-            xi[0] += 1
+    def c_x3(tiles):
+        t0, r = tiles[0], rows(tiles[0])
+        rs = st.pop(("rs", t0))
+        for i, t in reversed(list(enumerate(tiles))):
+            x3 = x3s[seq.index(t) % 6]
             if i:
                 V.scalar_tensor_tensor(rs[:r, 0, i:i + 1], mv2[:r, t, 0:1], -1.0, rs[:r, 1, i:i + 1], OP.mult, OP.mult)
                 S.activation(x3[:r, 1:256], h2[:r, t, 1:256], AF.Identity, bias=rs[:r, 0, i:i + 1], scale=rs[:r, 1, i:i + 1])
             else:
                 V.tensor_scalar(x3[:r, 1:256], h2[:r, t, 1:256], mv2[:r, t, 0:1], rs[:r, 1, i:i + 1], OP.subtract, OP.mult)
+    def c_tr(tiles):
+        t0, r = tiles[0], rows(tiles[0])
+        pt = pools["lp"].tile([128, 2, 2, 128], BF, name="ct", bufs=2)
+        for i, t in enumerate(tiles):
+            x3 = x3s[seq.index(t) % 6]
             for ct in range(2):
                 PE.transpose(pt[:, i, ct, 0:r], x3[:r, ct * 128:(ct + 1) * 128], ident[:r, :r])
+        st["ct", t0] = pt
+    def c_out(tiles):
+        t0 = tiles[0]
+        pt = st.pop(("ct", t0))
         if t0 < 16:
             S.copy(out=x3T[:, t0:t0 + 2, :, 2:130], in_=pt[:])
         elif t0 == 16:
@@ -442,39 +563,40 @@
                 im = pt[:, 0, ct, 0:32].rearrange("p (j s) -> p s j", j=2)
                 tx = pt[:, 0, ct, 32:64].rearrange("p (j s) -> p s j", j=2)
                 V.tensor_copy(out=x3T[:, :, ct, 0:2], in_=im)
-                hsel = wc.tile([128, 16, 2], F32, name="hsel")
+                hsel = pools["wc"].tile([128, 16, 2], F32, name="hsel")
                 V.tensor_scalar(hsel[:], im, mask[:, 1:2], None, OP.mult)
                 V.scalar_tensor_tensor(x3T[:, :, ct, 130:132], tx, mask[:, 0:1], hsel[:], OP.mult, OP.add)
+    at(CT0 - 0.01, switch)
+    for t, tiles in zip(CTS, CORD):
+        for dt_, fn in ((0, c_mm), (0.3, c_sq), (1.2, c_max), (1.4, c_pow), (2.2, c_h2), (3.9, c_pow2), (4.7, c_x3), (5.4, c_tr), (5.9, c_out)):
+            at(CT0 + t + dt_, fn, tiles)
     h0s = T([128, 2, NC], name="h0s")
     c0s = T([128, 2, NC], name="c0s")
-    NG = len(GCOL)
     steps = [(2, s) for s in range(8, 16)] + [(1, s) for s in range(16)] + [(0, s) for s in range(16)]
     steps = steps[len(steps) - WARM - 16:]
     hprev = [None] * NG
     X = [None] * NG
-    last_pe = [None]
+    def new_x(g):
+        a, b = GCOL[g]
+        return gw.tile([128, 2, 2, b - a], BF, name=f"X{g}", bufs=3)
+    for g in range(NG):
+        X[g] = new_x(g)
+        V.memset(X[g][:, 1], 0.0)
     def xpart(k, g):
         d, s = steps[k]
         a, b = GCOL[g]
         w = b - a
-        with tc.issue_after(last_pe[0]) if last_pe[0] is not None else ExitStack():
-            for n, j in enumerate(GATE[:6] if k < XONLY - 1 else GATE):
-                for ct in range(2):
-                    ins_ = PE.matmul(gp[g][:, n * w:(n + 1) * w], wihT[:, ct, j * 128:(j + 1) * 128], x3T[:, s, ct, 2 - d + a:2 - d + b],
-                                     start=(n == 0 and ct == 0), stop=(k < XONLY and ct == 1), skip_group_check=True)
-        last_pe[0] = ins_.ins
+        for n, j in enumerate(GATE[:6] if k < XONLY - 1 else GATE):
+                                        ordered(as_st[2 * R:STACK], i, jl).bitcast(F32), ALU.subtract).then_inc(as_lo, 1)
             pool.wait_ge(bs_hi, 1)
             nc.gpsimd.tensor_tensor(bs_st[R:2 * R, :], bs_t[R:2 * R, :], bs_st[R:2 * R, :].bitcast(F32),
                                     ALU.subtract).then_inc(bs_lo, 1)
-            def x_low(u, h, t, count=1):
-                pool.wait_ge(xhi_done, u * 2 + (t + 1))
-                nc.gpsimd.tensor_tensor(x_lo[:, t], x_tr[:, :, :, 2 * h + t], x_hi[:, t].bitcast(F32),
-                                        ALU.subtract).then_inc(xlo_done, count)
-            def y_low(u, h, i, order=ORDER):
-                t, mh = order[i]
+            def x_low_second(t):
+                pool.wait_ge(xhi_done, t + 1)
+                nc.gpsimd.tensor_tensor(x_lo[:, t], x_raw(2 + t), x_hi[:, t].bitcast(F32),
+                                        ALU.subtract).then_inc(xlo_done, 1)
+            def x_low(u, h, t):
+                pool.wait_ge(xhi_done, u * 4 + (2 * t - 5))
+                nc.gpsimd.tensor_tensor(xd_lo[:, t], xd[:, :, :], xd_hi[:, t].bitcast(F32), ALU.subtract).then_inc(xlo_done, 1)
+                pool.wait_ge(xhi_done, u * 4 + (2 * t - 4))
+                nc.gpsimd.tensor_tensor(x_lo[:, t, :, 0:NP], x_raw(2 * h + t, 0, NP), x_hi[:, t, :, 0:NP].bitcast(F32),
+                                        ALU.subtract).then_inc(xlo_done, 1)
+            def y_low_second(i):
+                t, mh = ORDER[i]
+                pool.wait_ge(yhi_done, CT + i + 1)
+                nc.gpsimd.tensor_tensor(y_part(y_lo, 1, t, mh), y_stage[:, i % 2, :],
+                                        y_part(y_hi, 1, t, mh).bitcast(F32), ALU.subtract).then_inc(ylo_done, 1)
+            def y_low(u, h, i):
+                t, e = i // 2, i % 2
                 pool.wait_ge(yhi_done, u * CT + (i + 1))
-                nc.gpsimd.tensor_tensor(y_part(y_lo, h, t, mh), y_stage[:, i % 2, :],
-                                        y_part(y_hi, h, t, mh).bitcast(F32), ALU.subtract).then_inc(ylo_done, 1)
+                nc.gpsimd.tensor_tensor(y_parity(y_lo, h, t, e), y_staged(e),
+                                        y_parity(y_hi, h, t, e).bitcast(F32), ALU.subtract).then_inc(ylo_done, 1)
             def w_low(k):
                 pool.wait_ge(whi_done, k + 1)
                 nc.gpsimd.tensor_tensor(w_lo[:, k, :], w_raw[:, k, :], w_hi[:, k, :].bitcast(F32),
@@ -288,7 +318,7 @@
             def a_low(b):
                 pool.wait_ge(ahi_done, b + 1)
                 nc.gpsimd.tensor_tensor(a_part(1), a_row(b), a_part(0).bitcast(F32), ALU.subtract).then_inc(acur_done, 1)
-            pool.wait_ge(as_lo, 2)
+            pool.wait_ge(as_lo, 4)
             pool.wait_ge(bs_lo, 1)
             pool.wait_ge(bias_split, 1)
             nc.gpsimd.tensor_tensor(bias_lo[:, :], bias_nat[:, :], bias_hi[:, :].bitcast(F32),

**Exercise description**: Write out every line from the data above that includes "bitcast".

**Result for this task**:
+                                        ordered(as_st[2 * R:STACK], i, jl).bitcast(F32), ALU.subtract).then_inc(as_lo, 1)
             nc.gpsimd.tensor_tensor(bs_st[R:2 * R, :], bs_t[R:2 * R, :], bs_st[R:2 * R, :].bitcast(F32),
-                nc.gpsimd.tensor_tensor(x_lo[:, t], x_tr[:, :, :, 2 * h + t], x_hi[:, t].bitcast(F32),
+                nc.gpsimd.tensor_tensor(x_lo[:, t], x_raw(2 + t), x_hi[:, t].bitcast(F32),
+                nc.gpsimd.tensor_tensor(xd_lo[:, t], xd[:, :, :], xd_hi[:, t].bitcast(F32), ALU.subtract).then_inc(xlo_done, 1)
+                nc.gpsimd.tensor_tensor(x_lo[:, t, :, 0:NP], x_raw(2 * h + t, 0, NP), x_hi[:, t, :, 0:NP].bitcast(F32),
+                                        y_part(y_hi, 1, t, mh).bitcast(F32), ALU.subtract).then_inc(ylo_done, 1)
-                                        y_part(y_hi, h, t, mh).bitcast(F32), ALU.subtract).then_inc(ylo_done, 1)
+                                        y_parity(y_hi, h, t, e).bitcast(F32), ALU.subtract).then_inc(ylo_done, 1)
                 nc.gpsimd.tensor_tensor(w_lo[:, k, :], w_raw[:, k, :], w_hi[:, k, :].bitcast(F32),
                 nc.gpsimd.tensor_tensor(a_part(1), a_row(b), a_part(0).bitcast(F32), ALU.subtract).then_inc(acur_done, 1)
             nc.gpsimd.tensor_tensor(bias_lo[:, :], bias_nat[:, :], bias_hi[:, :].bitcast(F32),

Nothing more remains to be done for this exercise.